Ele avisará a central de controle para acionar o Serviço de Atendimento Móvel de Urgência (SAMU). Enquanto isso, o agente treinado fará uma verificação para saber se a pessoa está inconsciente e se respira ou não para confirmar a parada cardíaca e dá início à massagem torácica (deve ser ritmada, intensa e constante).
A essa altura, outro funcionário do metrô já deve ter trazido o desfibrilador mais próximo ao local. O equipamento precisar estar ligado e suas duas pás devem ser colocadas sobre o peito do paciente. Automaticamente, o desfibrilador calcula a intensidade da descarga elétrica necessária para reabilitar os batimentos cardíacos e dispara um ou mais choques. O paciente será levado para o hospital assim que o Samu chegar.

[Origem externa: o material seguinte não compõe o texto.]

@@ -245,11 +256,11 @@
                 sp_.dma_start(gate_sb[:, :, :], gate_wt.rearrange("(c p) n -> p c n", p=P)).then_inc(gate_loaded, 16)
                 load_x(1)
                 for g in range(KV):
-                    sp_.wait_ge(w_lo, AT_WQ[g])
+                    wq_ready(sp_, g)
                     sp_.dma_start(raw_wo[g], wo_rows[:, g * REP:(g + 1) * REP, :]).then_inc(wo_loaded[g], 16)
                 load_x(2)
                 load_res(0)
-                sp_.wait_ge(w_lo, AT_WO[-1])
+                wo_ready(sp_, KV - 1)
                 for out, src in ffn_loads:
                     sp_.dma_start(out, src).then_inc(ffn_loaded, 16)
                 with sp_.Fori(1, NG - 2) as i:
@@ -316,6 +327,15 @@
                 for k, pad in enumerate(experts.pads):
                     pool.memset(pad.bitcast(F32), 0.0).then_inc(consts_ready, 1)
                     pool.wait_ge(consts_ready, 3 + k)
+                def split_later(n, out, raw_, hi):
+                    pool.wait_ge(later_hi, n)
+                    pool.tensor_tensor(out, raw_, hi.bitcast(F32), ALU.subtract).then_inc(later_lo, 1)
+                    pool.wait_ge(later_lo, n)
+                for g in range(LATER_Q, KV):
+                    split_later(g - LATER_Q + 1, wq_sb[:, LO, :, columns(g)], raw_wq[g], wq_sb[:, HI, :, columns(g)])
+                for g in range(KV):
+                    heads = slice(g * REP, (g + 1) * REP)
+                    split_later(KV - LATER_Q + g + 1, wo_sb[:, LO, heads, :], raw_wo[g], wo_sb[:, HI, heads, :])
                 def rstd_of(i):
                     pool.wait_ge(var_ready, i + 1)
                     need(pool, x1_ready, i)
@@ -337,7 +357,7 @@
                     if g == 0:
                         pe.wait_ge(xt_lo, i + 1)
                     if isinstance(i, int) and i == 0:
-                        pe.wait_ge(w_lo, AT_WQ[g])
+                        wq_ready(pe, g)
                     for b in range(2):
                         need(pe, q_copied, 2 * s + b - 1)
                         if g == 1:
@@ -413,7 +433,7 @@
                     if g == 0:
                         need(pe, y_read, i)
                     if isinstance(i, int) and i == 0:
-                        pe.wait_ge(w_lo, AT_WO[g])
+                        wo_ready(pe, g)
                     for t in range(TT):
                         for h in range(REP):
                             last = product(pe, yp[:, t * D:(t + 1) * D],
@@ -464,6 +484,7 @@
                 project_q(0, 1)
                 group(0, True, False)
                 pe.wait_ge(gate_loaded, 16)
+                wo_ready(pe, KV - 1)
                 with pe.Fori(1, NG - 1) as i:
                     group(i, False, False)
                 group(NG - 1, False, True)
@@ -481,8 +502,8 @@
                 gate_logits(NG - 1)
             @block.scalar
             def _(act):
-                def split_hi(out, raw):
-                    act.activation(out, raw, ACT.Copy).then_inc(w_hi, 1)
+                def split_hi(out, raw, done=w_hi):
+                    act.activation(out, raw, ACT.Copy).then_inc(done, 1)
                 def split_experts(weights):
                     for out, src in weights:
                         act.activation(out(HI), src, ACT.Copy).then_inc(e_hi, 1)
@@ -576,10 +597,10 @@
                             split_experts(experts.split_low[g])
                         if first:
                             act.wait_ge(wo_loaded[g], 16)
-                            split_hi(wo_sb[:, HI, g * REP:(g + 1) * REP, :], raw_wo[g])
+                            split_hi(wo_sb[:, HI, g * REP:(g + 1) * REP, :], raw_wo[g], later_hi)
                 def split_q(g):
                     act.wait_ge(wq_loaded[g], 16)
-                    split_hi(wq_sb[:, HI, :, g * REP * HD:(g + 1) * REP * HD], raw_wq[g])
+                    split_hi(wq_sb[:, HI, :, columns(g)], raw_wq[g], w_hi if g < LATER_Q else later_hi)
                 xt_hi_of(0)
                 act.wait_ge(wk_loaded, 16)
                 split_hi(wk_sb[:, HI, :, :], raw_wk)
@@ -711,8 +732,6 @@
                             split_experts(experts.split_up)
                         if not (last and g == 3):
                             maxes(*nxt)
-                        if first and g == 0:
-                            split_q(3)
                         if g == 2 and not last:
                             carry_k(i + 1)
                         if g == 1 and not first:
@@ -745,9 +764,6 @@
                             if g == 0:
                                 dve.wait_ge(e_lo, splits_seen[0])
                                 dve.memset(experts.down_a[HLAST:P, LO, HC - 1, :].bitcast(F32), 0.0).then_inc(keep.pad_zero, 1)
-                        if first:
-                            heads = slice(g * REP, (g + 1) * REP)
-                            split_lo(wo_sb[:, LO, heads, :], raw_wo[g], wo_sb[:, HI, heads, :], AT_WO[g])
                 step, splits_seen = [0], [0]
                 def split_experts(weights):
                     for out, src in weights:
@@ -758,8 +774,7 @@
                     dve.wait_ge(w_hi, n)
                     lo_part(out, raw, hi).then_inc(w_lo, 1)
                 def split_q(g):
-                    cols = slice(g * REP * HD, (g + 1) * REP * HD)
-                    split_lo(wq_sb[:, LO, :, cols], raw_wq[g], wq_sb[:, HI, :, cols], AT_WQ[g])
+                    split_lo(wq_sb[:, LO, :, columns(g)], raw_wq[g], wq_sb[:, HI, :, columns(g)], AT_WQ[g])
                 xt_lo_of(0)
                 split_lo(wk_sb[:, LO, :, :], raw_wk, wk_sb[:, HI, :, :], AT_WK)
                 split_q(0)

Quanto mais rápido esse protocolo for cumprido, menor o risco de sofrimento do músculo cardíaco e de sequelas por causa do déficit de circulação e oxigenação.
Participação da comunidade
Na opinião dos especialistas em ressuscitação cardiopulmonar, os resultados obtidos no metrô podem melhorar ainda mais com a participação da comunidade.
O engajamento de desconhecidos no socorro a quem cai inconsciente nas ruas ou mesmo no metrô é um desafio. Estudos feitos em Seattle, nos Estados Unidos, onde funciona um bom programa de ressuscitação, mostram que as pessoas ainda se chocam com a ideia de socorrer alguém desmaiado e acionar um desfibrilador antes da chegada dos profissionais da emergência.
No entanto, os especialistas já treinam a população nas ruas de Seattle para ajudar nesse momento. Em São Paulo, o mesmo treinamento tem sido dado em escolas da rede pública e algumas empresas.